More importantly, although the program enjoys strong financial support from Laguna Pueblo, efforts are underway to access third- party payers to help support the costs of the program for patients who have insurance plans in addition to IHS coverage.
Lessons Learned
The Laguna Community Paramedicine program is an example of a meaningful MIH-CP program that’s been built on a small scale, one skill at a time, to address the specific needs of a community. Targeted special skills training and close collaboration with medical direction is essential, but starting a program doesn’t require semi-independent practitioners or the training to become one.
This “grassroots” approach puts such a program within reach for smaller, more rural departments that may not have the personnel or financial resources to send providers to lengthy general MIH-CP training.
Though other tribal community paramedicine programs will benefit from the CHR infrastructure available in reservation settings, such programs don’t require CHRs, and are conceptually within reach of non-tribal communities as well.
Conclusion
The very first Laguna Community Paramedicine patient is now 91 years old, and is still in the program. She has chronic lower extremity ulcers, and though they look much better than when she entered the program, they’ll probably never completely go away.
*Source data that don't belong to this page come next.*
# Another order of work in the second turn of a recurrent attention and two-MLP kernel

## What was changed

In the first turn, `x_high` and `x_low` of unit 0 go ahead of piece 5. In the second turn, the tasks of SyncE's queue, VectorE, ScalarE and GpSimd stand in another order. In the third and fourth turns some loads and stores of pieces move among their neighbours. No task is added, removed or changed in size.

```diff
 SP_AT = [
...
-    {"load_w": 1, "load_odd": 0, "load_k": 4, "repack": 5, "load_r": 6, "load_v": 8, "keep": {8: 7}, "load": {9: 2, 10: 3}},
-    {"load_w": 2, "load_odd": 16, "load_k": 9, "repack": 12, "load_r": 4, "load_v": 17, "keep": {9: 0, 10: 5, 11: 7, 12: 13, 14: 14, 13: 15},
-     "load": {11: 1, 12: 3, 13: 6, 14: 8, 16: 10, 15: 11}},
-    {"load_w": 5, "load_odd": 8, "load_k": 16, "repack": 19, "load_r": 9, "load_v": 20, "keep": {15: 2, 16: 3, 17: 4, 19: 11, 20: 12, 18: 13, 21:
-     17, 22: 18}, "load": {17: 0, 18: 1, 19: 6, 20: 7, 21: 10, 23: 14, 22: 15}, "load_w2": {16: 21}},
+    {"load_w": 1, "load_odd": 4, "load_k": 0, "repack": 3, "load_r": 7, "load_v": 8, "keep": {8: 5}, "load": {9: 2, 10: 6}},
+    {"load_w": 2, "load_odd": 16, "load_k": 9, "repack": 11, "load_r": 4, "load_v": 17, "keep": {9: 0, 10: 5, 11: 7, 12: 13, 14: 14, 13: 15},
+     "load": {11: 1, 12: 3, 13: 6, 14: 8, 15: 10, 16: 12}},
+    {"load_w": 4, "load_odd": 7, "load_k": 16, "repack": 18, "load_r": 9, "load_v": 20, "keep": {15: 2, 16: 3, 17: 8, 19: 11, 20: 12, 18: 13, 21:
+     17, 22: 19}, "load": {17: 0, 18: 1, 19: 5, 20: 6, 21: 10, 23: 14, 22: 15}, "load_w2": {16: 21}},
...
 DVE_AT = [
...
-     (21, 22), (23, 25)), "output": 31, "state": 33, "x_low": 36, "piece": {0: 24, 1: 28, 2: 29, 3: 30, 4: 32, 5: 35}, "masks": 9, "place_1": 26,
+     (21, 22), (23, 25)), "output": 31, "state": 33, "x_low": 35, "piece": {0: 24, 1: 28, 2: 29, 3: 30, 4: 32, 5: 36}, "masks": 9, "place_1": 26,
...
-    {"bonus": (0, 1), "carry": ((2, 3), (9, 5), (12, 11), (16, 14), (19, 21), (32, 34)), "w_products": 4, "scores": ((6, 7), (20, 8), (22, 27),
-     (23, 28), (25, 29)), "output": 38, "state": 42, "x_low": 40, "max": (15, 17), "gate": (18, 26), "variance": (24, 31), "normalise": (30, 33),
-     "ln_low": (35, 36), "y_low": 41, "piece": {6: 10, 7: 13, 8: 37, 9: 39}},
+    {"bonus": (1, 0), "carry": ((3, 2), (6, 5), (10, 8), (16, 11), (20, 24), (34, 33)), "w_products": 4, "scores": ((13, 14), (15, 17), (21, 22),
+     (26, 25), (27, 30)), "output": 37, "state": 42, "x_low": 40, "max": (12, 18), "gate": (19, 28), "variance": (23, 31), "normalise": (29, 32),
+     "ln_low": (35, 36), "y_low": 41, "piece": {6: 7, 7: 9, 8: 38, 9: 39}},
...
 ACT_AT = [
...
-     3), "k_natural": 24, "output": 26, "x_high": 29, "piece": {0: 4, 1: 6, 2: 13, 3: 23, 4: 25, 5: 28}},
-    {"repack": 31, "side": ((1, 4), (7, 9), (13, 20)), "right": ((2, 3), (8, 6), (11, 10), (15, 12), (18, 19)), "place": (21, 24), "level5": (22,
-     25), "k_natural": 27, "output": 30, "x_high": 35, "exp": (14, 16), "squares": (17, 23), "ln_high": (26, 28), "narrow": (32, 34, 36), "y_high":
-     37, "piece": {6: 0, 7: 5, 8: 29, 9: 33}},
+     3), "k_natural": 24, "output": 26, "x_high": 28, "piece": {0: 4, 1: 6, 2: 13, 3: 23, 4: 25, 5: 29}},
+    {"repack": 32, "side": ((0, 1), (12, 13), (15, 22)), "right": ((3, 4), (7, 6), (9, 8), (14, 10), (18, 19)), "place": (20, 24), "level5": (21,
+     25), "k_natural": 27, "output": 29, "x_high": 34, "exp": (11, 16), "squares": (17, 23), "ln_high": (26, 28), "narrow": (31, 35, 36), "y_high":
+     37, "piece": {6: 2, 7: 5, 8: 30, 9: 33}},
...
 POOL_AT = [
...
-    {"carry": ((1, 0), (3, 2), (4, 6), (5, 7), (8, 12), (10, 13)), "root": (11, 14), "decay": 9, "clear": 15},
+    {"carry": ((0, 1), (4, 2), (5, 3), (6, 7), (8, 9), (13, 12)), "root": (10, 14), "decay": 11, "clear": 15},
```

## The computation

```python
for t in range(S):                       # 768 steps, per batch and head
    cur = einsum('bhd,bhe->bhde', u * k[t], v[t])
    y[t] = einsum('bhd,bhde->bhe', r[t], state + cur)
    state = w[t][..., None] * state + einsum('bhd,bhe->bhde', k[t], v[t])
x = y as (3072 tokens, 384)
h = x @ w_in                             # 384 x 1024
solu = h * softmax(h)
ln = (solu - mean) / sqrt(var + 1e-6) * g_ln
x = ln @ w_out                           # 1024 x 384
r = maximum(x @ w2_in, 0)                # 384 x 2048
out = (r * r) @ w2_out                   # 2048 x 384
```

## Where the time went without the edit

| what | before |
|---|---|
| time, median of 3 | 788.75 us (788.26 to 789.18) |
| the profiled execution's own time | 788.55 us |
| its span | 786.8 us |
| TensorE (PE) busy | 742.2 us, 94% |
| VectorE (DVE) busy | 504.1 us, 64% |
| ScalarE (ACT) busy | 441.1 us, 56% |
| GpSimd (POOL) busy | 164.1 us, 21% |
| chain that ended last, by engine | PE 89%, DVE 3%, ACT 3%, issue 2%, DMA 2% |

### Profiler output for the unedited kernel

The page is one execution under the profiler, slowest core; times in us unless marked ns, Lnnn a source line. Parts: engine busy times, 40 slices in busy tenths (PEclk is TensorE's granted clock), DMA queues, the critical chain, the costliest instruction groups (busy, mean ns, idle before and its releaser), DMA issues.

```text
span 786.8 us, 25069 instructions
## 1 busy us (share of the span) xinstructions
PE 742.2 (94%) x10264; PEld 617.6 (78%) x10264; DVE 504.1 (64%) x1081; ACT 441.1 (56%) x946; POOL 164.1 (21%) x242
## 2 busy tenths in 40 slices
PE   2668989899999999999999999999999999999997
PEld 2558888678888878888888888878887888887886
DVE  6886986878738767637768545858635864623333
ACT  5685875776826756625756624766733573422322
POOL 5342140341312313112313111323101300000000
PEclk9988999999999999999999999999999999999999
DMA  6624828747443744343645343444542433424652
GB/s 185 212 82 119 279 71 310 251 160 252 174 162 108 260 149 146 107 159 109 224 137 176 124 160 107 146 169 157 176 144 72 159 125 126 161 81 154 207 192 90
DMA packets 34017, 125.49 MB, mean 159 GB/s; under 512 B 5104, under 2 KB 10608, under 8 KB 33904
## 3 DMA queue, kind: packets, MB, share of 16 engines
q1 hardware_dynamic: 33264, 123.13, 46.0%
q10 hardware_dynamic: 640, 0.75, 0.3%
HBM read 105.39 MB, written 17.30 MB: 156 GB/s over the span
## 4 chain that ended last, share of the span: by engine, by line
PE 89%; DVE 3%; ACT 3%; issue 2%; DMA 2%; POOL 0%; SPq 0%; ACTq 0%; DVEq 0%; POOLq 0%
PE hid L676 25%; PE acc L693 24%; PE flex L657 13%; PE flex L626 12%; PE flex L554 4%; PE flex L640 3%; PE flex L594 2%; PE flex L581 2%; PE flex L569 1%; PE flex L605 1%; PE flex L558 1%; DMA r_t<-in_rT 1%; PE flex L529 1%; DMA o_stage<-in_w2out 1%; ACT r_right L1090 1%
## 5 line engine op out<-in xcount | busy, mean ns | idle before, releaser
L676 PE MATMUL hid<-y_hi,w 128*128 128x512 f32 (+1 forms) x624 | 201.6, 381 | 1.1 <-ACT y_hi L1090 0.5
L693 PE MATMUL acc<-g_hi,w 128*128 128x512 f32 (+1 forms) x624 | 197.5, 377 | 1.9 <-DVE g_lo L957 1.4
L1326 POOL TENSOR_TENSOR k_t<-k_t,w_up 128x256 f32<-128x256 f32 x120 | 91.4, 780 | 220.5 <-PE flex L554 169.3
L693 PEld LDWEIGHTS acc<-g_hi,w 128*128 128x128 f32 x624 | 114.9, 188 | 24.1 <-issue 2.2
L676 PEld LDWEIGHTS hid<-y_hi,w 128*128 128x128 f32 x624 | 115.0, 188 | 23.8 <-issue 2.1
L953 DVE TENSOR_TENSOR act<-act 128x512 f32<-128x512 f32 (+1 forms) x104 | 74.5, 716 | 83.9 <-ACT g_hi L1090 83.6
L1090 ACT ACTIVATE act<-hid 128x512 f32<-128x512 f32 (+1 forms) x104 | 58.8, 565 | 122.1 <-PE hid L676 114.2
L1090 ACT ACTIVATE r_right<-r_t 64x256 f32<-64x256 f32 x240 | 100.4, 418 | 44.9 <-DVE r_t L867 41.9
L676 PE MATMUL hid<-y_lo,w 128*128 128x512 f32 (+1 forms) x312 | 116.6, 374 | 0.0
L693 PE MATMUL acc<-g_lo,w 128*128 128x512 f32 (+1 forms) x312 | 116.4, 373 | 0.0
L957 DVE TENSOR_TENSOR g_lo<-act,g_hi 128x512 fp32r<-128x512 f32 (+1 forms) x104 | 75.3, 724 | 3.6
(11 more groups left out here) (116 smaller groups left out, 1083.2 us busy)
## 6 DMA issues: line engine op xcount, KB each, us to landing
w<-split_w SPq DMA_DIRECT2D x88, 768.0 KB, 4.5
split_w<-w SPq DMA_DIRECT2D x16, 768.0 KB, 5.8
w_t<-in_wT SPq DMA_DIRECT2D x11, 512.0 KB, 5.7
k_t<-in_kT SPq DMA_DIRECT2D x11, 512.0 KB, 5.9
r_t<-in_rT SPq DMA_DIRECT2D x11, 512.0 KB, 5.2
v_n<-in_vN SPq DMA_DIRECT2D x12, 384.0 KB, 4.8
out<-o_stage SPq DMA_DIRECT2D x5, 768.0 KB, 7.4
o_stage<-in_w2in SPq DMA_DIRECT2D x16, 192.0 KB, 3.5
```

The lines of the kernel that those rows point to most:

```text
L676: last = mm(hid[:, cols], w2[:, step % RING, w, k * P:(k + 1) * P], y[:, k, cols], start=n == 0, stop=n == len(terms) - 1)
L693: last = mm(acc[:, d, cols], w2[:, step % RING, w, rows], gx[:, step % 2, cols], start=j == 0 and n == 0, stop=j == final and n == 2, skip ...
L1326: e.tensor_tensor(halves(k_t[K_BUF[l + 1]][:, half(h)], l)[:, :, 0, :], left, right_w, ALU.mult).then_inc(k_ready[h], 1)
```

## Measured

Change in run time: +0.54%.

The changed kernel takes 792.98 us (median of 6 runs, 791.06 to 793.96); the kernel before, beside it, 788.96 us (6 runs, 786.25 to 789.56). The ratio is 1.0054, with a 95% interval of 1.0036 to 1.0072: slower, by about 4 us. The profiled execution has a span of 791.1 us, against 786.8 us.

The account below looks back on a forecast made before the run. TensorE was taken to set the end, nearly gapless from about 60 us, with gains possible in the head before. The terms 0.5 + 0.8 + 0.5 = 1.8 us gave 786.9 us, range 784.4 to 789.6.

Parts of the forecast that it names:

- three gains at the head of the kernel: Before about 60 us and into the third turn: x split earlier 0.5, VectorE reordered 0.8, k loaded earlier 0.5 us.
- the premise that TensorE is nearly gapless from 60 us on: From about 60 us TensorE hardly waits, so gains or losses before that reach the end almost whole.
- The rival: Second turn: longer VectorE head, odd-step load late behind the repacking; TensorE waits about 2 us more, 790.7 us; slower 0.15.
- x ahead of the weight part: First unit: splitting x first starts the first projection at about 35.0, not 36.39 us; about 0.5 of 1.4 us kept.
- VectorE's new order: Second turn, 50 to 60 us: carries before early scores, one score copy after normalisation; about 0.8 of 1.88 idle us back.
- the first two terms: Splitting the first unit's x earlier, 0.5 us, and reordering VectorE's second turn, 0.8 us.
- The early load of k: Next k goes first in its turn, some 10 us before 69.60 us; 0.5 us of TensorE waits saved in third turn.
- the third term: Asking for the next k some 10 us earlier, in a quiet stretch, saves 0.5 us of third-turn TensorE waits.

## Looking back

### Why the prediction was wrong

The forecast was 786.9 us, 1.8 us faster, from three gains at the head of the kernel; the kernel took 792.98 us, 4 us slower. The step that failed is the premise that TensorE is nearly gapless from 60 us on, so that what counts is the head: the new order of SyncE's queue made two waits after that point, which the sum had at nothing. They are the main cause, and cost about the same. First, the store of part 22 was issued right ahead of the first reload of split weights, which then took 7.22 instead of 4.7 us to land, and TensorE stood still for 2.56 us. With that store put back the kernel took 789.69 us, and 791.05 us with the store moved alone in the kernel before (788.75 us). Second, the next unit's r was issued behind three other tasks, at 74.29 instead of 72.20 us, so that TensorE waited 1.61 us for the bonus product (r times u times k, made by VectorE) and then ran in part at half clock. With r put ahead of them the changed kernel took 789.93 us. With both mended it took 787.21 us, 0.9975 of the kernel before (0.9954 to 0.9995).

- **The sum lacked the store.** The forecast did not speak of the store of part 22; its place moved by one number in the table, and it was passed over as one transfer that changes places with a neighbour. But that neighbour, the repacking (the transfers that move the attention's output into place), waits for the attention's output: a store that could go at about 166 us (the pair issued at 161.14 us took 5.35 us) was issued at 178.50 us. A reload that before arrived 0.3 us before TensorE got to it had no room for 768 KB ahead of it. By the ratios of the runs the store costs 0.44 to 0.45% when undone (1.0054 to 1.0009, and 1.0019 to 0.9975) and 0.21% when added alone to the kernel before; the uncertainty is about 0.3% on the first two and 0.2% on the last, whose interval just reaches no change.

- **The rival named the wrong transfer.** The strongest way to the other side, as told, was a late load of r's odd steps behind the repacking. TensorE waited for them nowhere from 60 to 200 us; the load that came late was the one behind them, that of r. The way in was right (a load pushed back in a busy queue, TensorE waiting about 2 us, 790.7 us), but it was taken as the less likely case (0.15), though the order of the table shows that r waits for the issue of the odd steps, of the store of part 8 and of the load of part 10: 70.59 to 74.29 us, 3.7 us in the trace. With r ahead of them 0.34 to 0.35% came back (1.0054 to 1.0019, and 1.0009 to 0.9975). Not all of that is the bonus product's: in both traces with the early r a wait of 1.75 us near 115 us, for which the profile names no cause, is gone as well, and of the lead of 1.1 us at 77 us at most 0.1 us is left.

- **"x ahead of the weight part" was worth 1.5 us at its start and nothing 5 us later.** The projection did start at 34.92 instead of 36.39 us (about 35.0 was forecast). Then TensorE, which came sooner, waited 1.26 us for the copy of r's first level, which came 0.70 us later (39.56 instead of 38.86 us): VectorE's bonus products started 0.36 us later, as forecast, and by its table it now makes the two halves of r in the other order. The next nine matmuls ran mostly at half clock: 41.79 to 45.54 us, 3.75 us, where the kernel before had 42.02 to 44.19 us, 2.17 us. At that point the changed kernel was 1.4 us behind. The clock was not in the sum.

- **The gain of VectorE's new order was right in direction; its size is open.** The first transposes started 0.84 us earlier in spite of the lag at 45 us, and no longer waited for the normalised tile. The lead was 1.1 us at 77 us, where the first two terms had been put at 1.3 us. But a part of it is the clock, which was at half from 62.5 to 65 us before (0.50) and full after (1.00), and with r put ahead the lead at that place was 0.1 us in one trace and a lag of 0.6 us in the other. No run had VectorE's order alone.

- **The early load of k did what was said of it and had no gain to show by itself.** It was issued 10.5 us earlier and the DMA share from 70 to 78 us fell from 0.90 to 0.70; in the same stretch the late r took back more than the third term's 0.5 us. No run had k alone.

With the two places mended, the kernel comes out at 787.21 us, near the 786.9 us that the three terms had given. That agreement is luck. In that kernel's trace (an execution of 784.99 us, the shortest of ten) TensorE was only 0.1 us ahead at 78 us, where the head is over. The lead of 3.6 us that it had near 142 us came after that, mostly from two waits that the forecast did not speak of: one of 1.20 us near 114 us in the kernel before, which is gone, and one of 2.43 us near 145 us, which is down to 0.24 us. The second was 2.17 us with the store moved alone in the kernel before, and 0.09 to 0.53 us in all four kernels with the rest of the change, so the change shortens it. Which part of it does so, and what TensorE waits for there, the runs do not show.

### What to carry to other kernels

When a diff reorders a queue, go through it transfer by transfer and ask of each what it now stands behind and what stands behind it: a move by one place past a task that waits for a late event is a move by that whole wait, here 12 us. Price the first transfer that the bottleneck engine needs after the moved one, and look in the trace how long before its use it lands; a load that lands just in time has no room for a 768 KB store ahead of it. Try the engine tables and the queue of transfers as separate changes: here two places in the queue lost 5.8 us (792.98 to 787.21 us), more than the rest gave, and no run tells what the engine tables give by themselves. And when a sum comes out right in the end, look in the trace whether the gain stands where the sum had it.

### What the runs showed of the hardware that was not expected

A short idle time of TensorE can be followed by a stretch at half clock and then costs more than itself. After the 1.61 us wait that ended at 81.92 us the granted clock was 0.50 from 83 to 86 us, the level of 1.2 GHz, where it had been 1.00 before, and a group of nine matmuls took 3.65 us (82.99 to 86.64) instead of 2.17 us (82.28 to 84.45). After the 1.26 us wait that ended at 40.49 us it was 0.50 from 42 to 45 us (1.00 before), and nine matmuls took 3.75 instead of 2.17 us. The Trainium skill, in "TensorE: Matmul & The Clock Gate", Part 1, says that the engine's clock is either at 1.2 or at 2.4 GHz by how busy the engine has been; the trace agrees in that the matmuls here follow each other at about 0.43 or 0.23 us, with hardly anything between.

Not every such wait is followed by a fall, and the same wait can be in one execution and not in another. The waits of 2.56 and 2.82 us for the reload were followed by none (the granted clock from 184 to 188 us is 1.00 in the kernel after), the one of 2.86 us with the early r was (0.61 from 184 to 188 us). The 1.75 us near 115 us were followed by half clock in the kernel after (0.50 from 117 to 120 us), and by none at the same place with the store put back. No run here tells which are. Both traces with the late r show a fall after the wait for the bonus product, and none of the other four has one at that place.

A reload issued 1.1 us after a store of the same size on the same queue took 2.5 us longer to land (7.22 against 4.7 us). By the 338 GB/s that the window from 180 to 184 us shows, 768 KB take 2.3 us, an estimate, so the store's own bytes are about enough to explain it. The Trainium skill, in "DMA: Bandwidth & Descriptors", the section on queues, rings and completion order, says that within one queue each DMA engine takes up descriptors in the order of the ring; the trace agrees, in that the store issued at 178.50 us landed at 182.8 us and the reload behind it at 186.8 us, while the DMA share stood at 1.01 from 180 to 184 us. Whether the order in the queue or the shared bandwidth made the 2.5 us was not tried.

The team visits her three times a week, and helps take her back and forth to primary care and specialist appointments that are no longer as frequent as before.
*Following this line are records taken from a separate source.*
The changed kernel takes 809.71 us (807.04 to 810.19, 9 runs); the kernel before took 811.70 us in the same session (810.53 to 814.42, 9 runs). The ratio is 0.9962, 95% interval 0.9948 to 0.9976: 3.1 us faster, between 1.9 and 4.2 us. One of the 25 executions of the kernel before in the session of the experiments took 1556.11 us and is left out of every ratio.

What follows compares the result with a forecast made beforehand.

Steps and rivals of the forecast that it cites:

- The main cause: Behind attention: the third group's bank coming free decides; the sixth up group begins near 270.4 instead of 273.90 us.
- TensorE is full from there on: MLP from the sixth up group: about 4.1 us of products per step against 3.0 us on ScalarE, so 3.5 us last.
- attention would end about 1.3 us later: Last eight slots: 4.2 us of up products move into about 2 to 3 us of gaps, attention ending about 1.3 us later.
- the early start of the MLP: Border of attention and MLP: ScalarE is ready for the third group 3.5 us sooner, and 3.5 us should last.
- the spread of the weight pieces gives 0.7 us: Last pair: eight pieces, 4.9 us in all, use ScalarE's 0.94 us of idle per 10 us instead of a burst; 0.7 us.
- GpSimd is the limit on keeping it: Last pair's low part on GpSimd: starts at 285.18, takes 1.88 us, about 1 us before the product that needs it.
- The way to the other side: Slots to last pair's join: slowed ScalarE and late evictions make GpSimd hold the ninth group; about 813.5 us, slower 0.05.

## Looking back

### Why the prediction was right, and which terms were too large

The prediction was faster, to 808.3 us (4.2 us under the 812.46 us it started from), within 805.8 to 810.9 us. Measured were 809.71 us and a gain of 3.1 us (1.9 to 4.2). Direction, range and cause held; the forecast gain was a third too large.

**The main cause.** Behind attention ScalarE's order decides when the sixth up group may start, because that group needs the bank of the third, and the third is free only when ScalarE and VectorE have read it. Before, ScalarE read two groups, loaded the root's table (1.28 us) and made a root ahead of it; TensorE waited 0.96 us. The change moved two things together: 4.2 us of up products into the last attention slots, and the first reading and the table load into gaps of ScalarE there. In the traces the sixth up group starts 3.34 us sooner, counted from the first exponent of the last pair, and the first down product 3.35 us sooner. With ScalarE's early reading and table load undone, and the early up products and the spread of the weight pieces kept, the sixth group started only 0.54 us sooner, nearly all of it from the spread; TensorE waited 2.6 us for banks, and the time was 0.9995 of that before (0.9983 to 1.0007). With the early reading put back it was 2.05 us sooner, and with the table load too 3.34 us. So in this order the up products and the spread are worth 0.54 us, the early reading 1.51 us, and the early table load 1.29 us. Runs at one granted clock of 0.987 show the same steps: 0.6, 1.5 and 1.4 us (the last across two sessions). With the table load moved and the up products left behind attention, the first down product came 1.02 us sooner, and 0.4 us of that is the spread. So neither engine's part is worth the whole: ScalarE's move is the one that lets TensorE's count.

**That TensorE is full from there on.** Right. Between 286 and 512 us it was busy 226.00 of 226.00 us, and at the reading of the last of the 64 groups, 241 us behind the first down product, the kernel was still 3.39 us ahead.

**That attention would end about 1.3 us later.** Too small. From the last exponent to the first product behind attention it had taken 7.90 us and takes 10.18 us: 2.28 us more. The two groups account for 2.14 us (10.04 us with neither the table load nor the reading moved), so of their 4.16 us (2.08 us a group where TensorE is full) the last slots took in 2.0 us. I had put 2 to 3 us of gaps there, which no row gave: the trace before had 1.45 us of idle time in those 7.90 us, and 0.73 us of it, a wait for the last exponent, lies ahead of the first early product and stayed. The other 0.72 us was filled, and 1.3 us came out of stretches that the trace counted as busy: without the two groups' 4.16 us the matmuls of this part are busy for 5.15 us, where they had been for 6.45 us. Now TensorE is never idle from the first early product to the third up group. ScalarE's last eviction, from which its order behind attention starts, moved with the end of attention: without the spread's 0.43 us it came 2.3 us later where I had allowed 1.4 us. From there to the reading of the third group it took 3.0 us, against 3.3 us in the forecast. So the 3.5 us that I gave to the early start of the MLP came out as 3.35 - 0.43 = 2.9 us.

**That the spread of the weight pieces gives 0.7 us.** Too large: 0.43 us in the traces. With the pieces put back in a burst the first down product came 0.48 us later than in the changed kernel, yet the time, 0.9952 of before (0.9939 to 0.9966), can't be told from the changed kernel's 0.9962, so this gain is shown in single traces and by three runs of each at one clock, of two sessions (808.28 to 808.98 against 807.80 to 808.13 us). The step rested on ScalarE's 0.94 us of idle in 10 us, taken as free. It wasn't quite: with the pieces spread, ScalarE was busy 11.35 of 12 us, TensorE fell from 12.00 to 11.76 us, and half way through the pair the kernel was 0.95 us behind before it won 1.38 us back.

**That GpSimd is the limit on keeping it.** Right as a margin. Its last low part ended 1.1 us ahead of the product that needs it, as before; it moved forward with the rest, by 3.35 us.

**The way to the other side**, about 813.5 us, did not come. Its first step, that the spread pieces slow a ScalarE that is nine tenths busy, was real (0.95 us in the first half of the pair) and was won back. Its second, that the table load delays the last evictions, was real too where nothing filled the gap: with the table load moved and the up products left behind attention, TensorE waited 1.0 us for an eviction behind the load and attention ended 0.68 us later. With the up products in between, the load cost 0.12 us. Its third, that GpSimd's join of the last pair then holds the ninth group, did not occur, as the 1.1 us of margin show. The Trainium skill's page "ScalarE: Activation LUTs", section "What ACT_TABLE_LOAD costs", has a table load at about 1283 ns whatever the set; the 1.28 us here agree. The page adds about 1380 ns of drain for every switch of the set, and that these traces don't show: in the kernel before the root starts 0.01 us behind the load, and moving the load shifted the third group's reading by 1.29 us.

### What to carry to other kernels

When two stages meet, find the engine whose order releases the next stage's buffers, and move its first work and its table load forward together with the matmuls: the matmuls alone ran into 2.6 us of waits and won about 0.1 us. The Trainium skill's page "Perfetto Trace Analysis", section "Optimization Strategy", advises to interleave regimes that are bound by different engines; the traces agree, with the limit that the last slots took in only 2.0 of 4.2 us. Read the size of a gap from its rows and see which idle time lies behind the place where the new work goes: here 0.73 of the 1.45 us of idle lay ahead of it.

It’s clear that the team is treating more than just her wounds: her face brightens when the CPs arrive, and she relishes the personal attention they give to her during treatment. She pays attention to them as well; it’s hard to leave her house without some sort of a snack or other tasty treat. Since her mother lived to 108 and her grandfather to 119, she’ll be on the Laguna Community Paramedicine census for many years to come.
Acknowledgement: The authors would like to thank the Laguna Pueblo Community Health and Wellness Director Ramona Dillard, Fire Chief John Garcia, Community Health Representatives, Public Health Nurses, Community Paramedics, and most of all, the people of Laguna Pueblo for the support of this program.
References
1. Patterson D, Coulthat C, Garberson L, et al. What is the potential of community paramedicine to fill rural health care gaps? J Health Care Poor Underserved. 2016;27(4A):144—158
2. Zygowicz W. Adapt to demand: Littleton, Colo. Fire Rescue is rolling out their take on mobile integrated healthcare. JEMS. 2015;40(5):36—41.
3. Zavadsky M. (August 14, 2017.) How paramedics helped BlueCross BlueShield of New Mexico reduce ED usage, readmissions. JEMS.com. Retrieved Monday, Nov. 20, 2017, from www.jems.com/articles/pt/2017/08/how-paramedics-helped-bluecross- blueshield-of-new-mexico-reduce-er-usage-readmissions.html.
4. Shoup S. Red River Project: Expanded scope program for New Mexico medics. JEMS. 1995;20(12):43—47.
5. Hauswald M, Raynovich W, Brainard A. Expanded emergency medical services: The failure of an experimental community health program. Prehosp Emerg Care. 2005;9(2):250—253.
6. Bennett K, Yuen M, Merrell M. Community paramedicine applied in a rural community. J of Rural Health. March 23, 2017. doi: 10.1111/jrh.12233 [epub ahead of print].